Browse Australian Shepherds on Petmeetly

What health tests does an Australian Shepherd need before breeding?

Short answer

Hips, elbows, and a yearly eye exam are the core CHIC tests, plus DNA. Every breeding Aussie should have the MDR1 drug-sensitivity test and the breed DNA panel for eye and spinal-cord diseases. CHIC asks that results be public, not that every result is perfect.

  • 01. MDR1 drug-sensitivity DNA testEssential
    A cheek swab. Tells you which drugs are dangerous for the dog and guides safe pairings.
    $50 to $100
  • 02. Hip evaluation (OFA x-ray or PennHIP)Required
    Screens for hip dysplasia, a poorly formed hip joint. Certified at 24 months.
    $300 to $500
  • 03. Elbow evaluation (OFA x-ray)Required
    Screens for elbow dysplasia. Certified at 24 months.
    Often bundled with hips
  • 04. Eye exam by a veterinary ophthalmologist (ACVO/CAER)Required
    A yearly eye check registered with the OFA.
    $50 to $150
  • 05. Breed DNA panel: CEA, PRA, HSF4 cataract, DMRecommended
    One panel screens the breed’s inherited eye and spinal-cord diseases.
    $200 to $400
  • 06. Thyroid panel (autoimmune thyroiditis)Recommended
    Screens for immune attack on the thyroid gland.
    $100 to $200

CHIC stands for the Canine Health Information Center, a shared database run with the OFA (the Orthopedic Foundation for Animals). A dog earns a CHIC number when its owner completes the breed’s tests and posts the results publicly, even the imperfect ones, per the OFA CHIC program. The breed’s herding and genetics body, the Australian Shepherd Health and Genetics Institute (ASHGI), publishes recommended testing beyond the CHIC minimum, per ASHGI.

Run the full task list before the heat cycle starts. Our pre-breeding checklist walks through the timing steps that sit alongside these clearances.

See health-tested Aussies on Petmeetly

Why does MDR1 matter, and how do you breed around it?

Short answer

MDR1 (a change in the ABCB1 gene) breaks the pump that keeps certain drugs out of the brain. About half of all Australian Shepherds carry at least one copy. The fix is not to stop breeding carriers, which would gut the gene pool. It is to test every dog, breed carriers to clear mates, and tell your vet so dosing is safe.

The MDR1 gene normally makes a protein that pumps drugs back out of the brain. When the gene is broken, drugs build up in the nervous system and can cause tremors, seizures, or worse, per Washington State University.
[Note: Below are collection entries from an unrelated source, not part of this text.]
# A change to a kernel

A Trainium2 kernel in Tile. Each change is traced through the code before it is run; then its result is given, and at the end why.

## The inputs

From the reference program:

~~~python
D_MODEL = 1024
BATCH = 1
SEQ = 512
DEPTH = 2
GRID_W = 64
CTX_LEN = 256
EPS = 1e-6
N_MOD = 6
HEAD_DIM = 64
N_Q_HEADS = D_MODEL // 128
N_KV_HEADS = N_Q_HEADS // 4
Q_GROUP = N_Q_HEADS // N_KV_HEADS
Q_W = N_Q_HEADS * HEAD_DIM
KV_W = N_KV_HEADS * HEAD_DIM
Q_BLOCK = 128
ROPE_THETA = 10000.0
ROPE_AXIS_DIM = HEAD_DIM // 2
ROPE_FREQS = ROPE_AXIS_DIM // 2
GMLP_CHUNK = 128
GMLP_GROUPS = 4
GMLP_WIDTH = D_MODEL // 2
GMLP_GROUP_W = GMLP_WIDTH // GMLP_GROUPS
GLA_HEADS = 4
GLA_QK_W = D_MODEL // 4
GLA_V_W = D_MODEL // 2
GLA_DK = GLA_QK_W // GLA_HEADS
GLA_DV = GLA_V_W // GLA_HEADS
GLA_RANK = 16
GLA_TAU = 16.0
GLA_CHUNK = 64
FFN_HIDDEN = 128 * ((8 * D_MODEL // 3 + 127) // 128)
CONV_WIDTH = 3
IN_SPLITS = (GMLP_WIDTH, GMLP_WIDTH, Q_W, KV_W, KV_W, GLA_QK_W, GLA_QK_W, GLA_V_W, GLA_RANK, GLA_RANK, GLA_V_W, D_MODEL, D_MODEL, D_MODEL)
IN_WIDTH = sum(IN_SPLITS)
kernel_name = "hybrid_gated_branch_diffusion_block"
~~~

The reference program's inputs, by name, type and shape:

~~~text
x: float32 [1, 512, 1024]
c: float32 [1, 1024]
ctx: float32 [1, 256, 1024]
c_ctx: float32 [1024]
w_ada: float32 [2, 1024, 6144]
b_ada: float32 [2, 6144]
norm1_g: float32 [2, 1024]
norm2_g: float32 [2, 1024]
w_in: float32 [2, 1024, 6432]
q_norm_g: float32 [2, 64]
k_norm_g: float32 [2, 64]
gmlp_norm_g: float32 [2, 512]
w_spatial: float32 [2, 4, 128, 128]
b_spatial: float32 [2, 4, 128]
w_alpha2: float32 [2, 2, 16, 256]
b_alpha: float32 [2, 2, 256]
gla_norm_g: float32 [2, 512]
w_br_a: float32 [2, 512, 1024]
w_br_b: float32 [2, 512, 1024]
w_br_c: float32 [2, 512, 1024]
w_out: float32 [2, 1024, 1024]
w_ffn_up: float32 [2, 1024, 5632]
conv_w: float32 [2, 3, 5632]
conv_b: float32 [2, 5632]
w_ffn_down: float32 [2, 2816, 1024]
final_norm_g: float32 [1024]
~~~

The danger is drug-specific. High doses of some dewormers (ivermectin, milbemycin), the anti-diarrhea drug loperamide (Imodium), and a few chemotherapy and sedation drugs are the main risks. Heartworm-prevention doses are safe; the problem is the much higher doses used for other treatments, per Washington State University.

Washington State University, the lab that found the mutation, offers a simple cheek-swab test and dosing guidance. The breed body ASHGI calls trying to remove every carrier "short-sighted and even dangerous," because you cannot drop half the breed, per ASHGI.

The practical rule for breeders is simple. Test both dogs. You can safely breed a carrier to a clear dog. Favor clear puppies over the generations, and put each dog’s MDR1 status in writing for every buyer’s vet.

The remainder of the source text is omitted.